>>>

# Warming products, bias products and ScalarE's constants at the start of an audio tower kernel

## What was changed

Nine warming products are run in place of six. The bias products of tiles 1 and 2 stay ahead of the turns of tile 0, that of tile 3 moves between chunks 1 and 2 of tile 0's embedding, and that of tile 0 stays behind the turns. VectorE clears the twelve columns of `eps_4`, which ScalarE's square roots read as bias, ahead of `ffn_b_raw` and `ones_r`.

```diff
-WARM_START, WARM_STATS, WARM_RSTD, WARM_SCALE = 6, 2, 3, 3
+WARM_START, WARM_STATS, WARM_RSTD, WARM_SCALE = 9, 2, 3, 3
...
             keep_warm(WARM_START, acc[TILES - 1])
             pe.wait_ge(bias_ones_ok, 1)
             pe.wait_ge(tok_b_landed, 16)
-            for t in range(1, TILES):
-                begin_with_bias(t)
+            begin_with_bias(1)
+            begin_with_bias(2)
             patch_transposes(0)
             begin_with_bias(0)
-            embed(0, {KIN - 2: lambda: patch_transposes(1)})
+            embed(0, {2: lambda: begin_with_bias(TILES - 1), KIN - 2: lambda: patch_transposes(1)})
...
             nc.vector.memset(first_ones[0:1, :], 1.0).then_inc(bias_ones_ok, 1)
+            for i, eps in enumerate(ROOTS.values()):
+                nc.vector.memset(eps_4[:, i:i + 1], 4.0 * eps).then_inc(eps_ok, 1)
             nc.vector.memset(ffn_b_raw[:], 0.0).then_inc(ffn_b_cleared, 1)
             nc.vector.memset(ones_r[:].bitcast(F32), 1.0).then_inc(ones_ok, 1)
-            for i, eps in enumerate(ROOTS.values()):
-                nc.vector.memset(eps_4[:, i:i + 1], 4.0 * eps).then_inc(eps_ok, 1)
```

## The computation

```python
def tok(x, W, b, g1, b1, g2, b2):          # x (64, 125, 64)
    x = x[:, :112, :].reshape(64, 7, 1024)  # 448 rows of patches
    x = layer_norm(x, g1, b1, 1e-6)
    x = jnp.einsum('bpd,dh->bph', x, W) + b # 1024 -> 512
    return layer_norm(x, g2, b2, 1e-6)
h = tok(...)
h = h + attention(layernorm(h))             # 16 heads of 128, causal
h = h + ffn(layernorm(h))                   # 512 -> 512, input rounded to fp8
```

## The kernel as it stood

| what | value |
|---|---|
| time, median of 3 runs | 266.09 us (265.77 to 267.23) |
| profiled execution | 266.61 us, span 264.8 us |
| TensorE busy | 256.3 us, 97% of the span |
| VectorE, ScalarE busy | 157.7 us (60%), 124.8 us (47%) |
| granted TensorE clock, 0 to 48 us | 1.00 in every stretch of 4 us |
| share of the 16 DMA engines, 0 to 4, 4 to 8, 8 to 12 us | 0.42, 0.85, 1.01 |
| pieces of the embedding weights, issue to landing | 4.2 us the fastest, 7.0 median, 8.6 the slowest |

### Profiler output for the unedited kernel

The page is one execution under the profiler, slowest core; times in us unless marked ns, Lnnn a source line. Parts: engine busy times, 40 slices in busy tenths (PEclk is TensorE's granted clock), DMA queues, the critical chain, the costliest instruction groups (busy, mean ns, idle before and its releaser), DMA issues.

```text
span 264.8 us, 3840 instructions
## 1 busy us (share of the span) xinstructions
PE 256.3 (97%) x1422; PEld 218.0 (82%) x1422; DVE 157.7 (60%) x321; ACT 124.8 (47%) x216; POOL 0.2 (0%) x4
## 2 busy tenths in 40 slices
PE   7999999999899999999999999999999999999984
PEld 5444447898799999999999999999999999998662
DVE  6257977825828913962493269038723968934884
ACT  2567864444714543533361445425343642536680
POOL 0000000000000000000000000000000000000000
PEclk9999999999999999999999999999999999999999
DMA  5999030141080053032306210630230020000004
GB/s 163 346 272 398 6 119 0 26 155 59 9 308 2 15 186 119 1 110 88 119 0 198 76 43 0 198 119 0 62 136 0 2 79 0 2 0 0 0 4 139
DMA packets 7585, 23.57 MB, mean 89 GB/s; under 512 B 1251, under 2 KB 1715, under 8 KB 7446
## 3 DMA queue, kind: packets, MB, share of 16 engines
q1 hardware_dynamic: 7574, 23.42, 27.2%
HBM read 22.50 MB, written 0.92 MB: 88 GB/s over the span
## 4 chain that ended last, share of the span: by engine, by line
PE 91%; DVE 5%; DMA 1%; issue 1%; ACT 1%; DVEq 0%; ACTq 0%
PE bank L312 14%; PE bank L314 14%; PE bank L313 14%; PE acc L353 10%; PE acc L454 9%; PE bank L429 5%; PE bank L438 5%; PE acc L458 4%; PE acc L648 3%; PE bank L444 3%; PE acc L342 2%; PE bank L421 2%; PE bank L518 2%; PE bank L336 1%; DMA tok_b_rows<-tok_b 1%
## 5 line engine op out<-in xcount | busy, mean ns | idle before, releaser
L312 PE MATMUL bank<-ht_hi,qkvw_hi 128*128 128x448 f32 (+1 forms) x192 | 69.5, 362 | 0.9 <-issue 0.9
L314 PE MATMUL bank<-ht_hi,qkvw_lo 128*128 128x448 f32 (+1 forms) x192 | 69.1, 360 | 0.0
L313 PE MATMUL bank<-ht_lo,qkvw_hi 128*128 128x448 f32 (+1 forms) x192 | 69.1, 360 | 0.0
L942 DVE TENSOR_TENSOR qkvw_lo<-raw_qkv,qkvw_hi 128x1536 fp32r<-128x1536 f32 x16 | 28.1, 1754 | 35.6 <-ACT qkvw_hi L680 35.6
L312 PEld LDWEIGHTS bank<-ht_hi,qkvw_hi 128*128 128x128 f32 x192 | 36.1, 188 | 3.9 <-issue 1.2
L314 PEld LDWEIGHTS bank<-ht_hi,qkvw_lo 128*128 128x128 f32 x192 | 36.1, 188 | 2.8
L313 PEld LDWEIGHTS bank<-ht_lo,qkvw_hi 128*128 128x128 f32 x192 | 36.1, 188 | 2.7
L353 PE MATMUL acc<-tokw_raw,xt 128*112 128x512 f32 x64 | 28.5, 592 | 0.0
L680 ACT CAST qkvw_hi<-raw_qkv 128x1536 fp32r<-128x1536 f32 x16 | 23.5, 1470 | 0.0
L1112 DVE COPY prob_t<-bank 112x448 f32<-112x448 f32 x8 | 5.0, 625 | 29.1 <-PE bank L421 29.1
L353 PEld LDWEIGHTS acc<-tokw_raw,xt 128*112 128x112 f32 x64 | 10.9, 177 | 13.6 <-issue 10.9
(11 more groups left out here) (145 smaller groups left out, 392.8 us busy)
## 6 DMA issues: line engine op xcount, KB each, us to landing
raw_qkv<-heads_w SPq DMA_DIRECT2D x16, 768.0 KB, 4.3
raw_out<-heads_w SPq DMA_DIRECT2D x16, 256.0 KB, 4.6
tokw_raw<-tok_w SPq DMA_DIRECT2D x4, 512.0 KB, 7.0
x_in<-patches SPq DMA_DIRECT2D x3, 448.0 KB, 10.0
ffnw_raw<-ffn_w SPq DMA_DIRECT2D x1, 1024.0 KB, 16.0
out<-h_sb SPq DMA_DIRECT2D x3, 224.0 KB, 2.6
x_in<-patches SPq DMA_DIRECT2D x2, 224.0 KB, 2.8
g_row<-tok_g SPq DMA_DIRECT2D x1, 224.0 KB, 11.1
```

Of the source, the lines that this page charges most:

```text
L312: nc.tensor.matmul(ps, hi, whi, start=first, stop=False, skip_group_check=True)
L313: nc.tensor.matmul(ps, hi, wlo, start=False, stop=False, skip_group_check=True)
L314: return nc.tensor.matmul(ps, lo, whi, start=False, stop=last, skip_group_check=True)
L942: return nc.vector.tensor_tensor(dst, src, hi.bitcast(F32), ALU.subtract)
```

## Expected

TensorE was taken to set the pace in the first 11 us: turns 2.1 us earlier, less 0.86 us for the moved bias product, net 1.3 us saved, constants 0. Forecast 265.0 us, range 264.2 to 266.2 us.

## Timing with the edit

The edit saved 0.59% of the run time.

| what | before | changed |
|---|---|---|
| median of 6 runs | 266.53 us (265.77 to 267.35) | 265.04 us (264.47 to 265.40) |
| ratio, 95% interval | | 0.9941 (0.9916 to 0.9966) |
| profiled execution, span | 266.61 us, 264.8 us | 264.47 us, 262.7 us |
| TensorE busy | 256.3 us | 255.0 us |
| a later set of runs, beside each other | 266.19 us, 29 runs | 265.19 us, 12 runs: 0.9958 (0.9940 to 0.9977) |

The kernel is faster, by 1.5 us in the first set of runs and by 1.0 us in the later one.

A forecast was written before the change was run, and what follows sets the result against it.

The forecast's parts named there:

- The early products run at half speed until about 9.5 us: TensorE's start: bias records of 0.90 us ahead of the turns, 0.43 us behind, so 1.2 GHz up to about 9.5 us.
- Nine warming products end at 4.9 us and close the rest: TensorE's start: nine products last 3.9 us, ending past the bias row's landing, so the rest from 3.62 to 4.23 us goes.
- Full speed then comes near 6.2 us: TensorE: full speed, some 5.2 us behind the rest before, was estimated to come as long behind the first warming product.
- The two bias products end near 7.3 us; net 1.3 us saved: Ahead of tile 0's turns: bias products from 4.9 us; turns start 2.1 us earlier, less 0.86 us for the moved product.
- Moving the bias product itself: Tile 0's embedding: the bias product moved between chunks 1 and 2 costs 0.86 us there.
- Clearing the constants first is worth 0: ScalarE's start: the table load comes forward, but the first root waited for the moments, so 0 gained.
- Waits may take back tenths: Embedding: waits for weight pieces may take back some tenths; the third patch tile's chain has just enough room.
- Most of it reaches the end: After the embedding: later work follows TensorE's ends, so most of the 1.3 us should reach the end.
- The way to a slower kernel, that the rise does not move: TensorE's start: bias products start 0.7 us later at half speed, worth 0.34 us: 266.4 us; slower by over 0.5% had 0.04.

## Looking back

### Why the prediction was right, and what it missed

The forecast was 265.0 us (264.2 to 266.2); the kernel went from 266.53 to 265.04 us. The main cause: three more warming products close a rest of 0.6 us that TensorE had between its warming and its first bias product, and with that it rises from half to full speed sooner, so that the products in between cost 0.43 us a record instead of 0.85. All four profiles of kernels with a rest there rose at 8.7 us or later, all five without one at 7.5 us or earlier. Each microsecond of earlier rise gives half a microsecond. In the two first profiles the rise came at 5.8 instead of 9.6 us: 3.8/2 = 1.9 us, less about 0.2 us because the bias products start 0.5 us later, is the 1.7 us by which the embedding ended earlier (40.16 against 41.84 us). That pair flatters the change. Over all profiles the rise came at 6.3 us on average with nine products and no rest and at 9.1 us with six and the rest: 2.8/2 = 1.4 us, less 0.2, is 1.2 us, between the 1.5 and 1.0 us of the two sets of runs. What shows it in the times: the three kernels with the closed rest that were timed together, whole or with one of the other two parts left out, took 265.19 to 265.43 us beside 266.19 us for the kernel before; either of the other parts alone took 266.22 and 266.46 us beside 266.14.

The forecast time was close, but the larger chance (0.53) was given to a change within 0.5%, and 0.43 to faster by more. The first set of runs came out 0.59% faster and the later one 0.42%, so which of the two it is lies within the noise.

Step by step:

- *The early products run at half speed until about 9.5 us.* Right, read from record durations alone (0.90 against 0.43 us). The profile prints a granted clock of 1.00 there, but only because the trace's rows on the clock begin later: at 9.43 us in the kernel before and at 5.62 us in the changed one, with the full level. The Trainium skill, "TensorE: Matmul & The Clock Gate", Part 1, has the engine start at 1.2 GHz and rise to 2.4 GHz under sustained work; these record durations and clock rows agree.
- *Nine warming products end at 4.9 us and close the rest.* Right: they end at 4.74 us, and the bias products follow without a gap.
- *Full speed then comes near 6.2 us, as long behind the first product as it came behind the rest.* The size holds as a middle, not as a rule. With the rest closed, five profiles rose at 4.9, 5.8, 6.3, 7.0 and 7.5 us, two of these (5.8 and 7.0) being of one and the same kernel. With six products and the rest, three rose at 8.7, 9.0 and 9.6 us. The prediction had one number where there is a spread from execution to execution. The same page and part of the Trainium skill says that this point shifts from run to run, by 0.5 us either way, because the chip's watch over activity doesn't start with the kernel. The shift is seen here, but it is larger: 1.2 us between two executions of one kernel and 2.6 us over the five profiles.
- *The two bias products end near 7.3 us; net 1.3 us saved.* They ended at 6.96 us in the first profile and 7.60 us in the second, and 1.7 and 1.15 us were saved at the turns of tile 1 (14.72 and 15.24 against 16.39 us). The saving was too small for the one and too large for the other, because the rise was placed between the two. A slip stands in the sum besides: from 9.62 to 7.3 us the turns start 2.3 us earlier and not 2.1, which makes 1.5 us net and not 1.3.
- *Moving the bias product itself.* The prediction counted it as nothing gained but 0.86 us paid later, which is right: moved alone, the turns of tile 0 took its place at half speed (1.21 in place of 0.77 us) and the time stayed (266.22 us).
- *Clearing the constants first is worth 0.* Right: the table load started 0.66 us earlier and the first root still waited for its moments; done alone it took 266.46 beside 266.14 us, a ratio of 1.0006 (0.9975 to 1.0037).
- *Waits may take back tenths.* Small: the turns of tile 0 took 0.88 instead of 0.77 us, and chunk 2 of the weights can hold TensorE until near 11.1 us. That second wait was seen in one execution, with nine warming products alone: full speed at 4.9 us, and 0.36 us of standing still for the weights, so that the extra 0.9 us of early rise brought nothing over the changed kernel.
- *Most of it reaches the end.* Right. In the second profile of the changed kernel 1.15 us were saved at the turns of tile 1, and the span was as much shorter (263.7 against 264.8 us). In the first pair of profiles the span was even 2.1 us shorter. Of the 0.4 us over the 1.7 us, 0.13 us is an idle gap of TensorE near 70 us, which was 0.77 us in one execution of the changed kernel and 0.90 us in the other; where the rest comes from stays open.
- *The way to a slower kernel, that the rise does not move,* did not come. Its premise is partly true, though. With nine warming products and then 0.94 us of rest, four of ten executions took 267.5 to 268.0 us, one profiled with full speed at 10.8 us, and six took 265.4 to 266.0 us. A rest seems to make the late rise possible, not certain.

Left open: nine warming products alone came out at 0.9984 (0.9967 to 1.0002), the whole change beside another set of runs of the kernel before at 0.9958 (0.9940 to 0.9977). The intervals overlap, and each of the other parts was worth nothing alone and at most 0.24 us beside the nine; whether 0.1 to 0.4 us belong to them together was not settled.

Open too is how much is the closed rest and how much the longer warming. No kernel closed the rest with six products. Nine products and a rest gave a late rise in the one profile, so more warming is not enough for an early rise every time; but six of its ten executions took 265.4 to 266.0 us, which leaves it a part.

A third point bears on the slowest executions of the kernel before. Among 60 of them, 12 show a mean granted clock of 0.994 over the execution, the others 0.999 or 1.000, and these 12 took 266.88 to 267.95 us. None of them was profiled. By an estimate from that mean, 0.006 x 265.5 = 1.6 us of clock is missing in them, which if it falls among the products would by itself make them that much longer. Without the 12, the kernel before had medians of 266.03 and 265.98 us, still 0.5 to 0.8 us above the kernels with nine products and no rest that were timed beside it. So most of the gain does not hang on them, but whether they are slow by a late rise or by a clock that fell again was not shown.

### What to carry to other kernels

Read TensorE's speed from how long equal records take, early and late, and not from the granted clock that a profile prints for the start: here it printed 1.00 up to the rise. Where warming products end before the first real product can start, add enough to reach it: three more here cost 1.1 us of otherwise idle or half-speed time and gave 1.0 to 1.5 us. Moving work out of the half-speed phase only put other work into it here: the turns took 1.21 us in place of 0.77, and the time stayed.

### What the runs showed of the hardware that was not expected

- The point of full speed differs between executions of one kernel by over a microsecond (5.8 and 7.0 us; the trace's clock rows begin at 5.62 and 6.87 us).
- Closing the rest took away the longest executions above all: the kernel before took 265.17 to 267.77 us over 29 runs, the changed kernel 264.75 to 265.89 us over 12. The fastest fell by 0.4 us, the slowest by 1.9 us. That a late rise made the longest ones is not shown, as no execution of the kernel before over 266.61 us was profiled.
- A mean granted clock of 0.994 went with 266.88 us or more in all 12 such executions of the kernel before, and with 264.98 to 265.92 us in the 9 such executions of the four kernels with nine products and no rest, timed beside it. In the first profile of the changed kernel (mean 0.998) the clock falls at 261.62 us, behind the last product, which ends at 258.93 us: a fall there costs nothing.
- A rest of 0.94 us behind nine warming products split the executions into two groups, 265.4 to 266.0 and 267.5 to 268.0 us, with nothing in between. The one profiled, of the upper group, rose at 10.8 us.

<<<
>>>

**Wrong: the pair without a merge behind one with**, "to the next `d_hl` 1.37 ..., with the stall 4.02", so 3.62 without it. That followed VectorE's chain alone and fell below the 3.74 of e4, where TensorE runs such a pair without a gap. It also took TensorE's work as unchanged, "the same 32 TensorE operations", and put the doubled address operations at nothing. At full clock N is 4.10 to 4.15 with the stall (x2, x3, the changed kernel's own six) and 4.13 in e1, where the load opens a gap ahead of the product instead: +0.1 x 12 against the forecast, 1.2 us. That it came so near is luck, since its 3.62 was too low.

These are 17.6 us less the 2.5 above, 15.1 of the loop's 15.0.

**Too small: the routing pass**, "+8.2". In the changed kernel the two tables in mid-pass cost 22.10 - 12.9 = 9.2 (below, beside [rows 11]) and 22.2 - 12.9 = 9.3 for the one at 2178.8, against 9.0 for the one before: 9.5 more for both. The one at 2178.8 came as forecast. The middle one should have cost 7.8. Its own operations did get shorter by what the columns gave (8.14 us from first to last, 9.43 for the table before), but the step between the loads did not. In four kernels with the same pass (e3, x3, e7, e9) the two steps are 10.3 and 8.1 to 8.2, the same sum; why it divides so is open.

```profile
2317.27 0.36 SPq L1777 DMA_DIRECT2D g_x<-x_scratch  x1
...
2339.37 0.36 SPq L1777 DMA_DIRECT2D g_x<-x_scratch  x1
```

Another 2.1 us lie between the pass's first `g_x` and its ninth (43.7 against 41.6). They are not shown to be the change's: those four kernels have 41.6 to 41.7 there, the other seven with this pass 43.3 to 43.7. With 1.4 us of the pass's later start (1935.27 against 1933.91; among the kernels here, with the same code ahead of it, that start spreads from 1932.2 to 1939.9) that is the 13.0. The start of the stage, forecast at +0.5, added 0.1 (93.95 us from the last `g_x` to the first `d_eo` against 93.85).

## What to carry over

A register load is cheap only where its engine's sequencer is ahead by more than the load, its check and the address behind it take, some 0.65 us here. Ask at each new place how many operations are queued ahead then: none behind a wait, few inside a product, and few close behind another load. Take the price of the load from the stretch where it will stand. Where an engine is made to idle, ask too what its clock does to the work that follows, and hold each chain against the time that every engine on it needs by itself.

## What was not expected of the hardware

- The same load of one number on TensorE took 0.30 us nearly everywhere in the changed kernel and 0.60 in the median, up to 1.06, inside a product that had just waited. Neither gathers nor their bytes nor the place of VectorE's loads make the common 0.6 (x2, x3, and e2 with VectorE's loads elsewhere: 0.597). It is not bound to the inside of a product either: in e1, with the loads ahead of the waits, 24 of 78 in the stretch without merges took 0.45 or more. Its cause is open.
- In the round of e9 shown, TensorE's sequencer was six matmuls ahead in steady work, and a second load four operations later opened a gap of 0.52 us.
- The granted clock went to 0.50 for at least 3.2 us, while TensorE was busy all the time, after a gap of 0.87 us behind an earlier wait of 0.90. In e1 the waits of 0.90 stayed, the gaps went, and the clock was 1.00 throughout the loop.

<<<

§ What you need to do: From the records above, transcribe exactly the run of lines that opens with the line holding "A third point" and closes with the line holding "### What to carry to other kernels", both included.

§ Task response:
A third point bears on the slowest executions of the kernel before. Among 60 of them, 12 show a mean granted clock of 0.994 over the execution, the others 0.999 or 1.000, and these 12 took 266.88 to 267.95 us. None of them was profiled. By an estimate from that mean, 0.006 x 265.5 = 1.6 us of clock is missing in them, which if it falls among the products would by itself make them that much longer. Without the 12, the kernel before had medians of 266.03 and 265.98 us, still 0.5 to 0.8 us above the kernels with nine products and no rest that were timed beside it. So most of the gain does not hang on them, but whether they are slow by a late rise or by a clock that fell again was not shown.

### What to carry to other kernels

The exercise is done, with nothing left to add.